Stephan Paul, Christian Farruggio, Gerhard Schick, Jan Weder, Jochen Zimmermann, Harald Hau, Bernd Lucke
ifo Institut, München, 2011

ifo Schnelldienst, 2011, 64, Nr. 22, 03-18

The global financial and economic crisis is putting Europe’s banks under growing pressure. The dismal condition of the state finances of Southern European countries “brought back” the crisis in the banking sector, in the opinion of Stephan Paul and Christian Farruggio, Ruhr-University Bochum, for banks still hold large numbers of government bonds. The proposals to overcome the banking crisis favoured by politicians unfortunately do not resolve the current problems, since they primarily deal with the amount of regulatory equity capital that banks should have. Instead, there should be a greater focus on supervising the risks taken by banks in a framework of proactive control. Gerhard Schick and Jan Weder, Bündnis 90/Die Grünen, believe that it is important to find separate solutions to the banking and sovereign debt crises, although stabilisation of the banks is a fundamental building block in this process.
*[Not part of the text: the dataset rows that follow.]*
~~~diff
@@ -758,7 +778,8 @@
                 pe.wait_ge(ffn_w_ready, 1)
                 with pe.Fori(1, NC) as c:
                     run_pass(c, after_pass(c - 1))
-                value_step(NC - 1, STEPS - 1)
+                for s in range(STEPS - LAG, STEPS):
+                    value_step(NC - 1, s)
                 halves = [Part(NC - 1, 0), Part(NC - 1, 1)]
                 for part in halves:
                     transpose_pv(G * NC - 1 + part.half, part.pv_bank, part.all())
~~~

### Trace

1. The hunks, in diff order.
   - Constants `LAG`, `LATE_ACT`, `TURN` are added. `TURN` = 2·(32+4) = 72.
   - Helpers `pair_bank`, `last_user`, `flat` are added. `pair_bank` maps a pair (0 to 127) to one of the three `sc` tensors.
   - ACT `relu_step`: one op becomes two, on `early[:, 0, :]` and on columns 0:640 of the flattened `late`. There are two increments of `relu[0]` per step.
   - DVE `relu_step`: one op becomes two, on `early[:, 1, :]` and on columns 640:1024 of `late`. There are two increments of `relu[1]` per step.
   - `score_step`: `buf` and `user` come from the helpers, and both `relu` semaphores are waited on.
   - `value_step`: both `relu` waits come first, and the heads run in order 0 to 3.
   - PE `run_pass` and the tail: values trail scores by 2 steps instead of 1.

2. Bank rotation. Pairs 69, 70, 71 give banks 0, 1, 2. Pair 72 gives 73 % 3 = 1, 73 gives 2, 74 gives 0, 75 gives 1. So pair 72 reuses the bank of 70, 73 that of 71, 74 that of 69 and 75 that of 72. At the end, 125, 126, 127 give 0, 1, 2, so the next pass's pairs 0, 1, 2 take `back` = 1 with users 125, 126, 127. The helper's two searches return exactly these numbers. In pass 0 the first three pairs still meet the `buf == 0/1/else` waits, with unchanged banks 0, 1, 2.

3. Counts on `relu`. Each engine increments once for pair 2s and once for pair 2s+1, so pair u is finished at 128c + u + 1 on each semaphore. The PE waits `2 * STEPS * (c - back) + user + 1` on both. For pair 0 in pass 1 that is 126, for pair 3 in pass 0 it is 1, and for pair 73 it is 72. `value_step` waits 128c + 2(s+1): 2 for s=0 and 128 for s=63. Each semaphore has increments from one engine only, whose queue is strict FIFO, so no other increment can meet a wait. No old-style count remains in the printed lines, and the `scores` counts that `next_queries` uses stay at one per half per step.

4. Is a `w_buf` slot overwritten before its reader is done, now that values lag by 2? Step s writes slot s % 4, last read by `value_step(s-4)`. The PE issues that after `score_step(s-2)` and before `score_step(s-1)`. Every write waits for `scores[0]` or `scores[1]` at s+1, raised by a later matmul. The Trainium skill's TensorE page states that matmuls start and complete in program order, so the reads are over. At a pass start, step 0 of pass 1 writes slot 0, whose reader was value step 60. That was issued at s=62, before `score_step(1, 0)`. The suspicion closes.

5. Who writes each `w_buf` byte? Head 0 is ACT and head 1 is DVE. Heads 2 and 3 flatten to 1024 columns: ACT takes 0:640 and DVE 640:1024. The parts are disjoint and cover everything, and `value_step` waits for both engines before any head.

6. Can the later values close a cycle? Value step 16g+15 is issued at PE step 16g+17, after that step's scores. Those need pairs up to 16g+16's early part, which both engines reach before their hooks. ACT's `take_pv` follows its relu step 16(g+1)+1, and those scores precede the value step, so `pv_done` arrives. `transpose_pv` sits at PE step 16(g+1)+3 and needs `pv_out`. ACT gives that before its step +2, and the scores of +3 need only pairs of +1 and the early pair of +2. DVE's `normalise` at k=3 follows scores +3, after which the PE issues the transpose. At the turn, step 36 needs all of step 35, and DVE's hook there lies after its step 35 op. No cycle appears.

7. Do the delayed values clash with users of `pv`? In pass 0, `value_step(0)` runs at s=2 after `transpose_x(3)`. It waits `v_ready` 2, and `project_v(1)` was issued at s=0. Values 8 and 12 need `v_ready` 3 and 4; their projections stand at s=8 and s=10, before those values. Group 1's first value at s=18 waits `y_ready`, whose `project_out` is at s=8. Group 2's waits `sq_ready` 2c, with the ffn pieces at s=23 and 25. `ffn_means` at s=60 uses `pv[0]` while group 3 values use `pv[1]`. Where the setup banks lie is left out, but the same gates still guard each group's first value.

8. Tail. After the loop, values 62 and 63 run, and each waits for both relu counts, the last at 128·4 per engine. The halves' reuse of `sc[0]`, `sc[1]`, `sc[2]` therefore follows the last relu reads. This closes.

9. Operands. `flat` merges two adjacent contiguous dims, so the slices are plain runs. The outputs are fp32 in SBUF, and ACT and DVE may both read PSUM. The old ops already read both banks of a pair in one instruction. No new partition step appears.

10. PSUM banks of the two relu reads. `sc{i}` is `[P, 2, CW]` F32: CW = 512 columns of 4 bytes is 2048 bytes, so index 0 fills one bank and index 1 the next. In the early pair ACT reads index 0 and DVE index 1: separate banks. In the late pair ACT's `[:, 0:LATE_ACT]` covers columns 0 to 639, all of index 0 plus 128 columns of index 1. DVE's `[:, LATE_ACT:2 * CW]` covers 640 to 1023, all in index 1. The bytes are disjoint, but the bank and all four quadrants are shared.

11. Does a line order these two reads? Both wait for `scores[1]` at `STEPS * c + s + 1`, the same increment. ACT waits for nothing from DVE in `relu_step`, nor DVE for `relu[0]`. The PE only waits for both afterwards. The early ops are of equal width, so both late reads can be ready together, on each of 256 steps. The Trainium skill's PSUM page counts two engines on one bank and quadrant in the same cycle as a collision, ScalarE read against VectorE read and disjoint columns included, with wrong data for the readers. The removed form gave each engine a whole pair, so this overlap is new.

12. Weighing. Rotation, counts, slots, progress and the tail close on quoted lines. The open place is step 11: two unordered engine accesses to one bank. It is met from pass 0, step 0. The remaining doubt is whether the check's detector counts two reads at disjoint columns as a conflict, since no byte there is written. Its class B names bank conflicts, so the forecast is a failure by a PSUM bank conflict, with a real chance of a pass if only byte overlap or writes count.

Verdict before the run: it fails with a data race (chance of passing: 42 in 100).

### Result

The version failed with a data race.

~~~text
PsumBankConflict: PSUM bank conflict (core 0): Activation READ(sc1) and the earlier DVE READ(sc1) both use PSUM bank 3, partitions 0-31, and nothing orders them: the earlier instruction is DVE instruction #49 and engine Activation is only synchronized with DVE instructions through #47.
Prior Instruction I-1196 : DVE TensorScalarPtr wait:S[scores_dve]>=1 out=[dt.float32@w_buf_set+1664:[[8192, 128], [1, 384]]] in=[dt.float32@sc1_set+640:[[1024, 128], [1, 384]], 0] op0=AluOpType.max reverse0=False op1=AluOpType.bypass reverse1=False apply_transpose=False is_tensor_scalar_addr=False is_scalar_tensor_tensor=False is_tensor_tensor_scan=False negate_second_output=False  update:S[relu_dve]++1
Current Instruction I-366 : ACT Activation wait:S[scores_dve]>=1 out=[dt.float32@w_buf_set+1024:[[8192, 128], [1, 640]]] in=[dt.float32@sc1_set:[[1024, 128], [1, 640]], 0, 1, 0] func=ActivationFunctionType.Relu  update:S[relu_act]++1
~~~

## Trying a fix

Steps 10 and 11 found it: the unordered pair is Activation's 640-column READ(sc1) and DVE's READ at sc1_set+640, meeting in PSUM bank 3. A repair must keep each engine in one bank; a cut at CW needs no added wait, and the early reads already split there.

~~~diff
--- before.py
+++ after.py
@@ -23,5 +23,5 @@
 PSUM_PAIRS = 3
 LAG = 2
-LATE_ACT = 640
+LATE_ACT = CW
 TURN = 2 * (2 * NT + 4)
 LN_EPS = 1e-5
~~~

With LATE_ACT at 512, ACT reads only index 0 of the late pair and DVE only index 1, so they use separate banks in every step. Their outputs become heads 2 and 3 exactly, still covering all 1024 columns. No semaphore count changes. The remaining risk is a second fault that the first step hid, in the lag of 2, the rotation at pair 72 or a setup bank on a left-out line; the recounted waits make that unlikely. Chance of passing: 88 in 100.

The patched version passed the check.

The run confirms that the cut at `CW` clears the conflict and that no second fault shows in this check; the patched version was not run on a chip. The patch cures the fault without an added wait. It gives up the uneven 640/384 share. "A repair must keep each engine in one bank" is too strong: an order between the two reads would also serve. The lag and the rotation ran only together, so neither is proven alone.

Unfortunately, politicians have failed to find new options that lie between the extremes of “bail-out” and “no bail-out”. Jochen Zimmermann, University of Bremen, would like to engage with the incentive structures and business models of the major private banks in a number of ways: by separating the state and the banking economy, via extensive bans on derivative trading and by strengthening the links between action and liability. Harald Hau, University of Geneva and Swiss Finance Institute, and Bernd Lucke, Indiana University, Bloomington, and University of Hamburg, believe that Europe has a choice between higher inflation and the possible bankruptcy of individual states within the Eurozone.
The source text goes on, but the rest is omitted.